*What the task requires*
Word for word, repeat each entry that follows.

*Data to use*
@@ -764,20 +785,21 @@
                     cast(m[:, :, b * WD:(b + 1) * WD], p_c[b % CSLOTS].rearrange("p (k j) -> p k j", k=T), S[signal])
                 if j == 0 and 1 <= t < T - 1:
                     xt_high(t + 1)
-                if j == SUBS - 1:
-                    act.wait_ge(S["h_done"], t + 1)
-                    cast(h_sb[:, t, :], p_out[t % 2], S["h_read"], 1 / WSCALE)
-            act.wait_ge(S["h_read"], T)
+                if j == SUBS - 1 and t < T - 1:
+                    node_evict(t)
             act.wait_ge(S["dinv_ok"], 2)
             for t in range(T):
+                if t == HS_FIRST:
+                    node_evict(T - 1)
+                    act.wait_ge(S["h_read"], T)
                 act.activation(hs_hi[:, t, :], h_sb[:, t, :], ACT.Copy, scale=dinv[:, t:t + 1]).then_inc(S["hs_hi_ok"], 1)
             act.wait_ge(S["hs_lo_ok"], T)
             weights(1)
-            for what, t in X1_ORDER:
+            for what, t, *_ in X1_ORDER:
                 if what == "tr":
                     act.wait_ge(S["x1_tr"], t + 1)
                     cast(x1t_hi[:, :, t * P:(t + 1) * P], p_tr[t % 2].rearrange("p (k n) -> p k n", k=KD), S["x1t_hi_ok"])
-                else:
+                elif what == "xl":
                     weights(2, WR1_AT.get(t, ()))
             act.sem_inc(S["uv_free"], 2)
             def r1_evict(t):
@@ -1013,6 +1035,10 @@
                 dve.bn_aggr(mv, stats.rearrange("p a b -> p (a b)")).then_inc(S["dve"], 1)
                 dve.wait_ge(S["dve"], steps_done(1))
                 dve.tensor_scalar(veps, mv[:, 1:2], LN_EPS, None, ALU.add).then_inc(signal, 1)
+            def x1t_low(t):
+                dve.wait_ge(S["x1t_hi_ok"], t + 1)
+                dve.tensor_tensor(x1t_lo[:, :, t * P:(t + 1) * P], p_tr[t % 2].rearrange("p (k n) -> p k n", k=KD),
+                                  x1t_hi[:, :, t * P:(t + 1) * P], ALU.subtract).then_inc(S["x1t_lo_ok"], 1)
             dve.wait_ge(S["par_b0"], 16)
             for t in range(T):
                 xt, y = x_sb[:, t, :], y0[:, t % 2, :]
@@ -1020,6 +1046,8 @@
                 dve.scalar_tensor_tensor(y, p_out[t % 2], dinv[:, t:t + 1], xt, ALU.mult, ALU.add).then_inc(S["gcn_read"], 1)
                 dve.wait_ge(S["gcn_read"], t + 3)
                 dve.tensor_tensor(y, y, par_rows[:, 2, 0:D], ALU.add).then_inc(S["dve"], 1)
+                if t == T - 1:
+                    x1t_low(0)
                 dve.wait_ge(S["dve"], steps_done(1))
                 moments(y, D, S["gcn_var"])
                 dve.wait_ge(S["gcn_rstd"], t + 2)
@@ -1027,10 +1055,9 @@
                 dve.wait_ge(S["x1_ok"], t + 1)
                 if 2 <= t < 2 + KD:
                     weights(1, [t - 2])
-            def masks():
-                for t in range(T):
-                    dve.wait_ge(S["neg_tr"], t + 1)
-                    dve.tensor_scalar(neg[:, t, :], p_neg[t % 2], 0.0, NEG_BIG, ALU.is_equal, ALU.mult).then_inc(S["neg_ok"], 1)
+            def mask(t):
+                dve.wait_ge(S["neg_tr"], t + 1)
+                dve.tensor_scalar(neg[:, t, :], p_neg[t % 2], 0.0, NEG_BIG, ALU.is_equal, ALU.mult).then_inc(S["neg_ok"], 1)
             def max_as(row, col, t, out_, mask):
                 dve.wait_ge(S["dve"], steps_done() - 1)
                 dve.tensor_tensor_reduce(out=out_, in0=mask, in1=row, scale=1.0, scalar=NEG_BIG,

*Result of the task*
@@ -764,20 +785,21 @@
                     cast(m[:, :, b * WD:(b + 1) * WD], p_c[b % CSLOTS].rearrange("p (k j) -> p k j", k=T), S[signal])
                 if j == 0 and 1 <= t < T - 1:
                     xt_high(t + 1)
-                if j == SUBS - 1:
-                    act.wait_ge(S["h_done"], t + 1)
-                    cast(h_sb[:, t, :], p_out[t % 2], S["h_read"], 1 / WSCALE)
-            act.wait_ge(S["h_read"], T)
+                if j == SUBS - 1 and t < T - 1:
+                    node_evict(t)
             act.wait_ge(S["dinv_ok"], 2)
             for t in range(T):
+                if t == HS_FIRST:
+                    node_evict(T - 1)
+                    act.wait_ge(S["h_read"], T)
                 act.activation(hs_hi[:, t, :], h_sb[:, t, :], ACT.Copy, scale=dinv[:, t:t + 1]).then_inc(S["hs_hi_ok"], 1)
             act.wait_ge(S["hs_lo_ok"], T)
             weights(1)
-            for what, t in X1_ORDER:
+            for what, t, *_ in X1_ORDER:
                 if what == "tr":
                     act.wait_ge(S["x1_tr"], t + 1)
                     cast(x1t_hi[:, :, t * P:(t + 1) * P], p_tr[t % 2].rearrange("p (k n) -> p k n", k=KD), S["x1t_hi_ok"])
-                else:
+                elif what == "xl":
                     weights(2, WR1_AT.get(t, ()))
             act.sem_inc(S["uv_free"], 2)
             def r1_evict(t):
@@ -1013,6 +1035,10 @@
                 dve.bn_aggr(mv, stats.rearrange("p a b -> p (a b)")).then_inc(S["dve"], 1)
                 dve.wait_ge(S["dve"], steps_done(1))
                 dve.tensor_scalar(veps, mv[:, 1:2], LN_EPS, None, ALU.add).then_inc(signal, 1)
+            def x1t_low(t):
+                dve.wait_ge(S["x1t_hi_ok"], t + 1)
+                dve.tensor_tensor(x1t_lo[:, :, t * P:(t + 1) * P], p_tr[t % 2].rearrange("p (k n) -> p k n", k=KD),
+                                  x1t_hi[:, :, t * P:(t + 1) * P], ALU.subtract).then_inc(S["x1t_lo_ok"], 1)
             dve.wait_ge(S["par_b0"], 16)
             for t in range(T):
                 xt, y = x_sb[:, t, :], y0[:, t % 2, :]
@@ -1020,6 +1046,8 @@
                 dve.scalar_tensor_tensor(y, p_out[t % 2], dinv[:, t:t + 1], xt, ALU.mult, ALU.add).then_inc(S["gcn_read"], 1)
                 dve.wait_ge(S["gcn_read"], t + 3)
                 dve.tensor_tensor(y, y, par_rows[:, 2, 0:D], ALU.add).then_inc(S["dve"], 1)
+                if t == T - 1:
+                    x1t_low(0)
                 dve.wait_ge(S["dve"], steps_done(1))
                 moments(y, D, S["gcn_var"])
                 dve.wait_ge(S["gcn_rstd"], t + 2)
@@ -1027,10 +1055,9 @@
                 dve.wait_ge(S["x1_ok"], t + 1)
                 if 2 <= t < 2 + KD:
                     weights(1, [t - 2])
-            def masks():
-                for t in range(T):
-                    dve.wait_ge(S["neg_tr"], t + 1)
-                    dve.tensor_scalar(neg[:, t, :], p_neg[t % 2], 0.0, NEG_BIG, ALU.is_equal, ALU.mult).then_inc(S["neg_ok"], 1)
+            def mask(t):
+                dve.wait_ge(S["neg_tr"], t + 1)
+                dve.tensor_scalar(neg[:, t, :], p_neg[t % 2], 0.0, NEG_BIG, ALU.is_equal, ALU.mult).then_inc(S["neg_ok"], 1)
             def max_as(row, col, t, out_, mask):
                 dve.wait_ge(S["dve"], steps_done() - 1)
                 dve.tensor_tensor_reduce(out=out_, in0=mask, in1=row, scale=1.0, scalar=NEG_BIG,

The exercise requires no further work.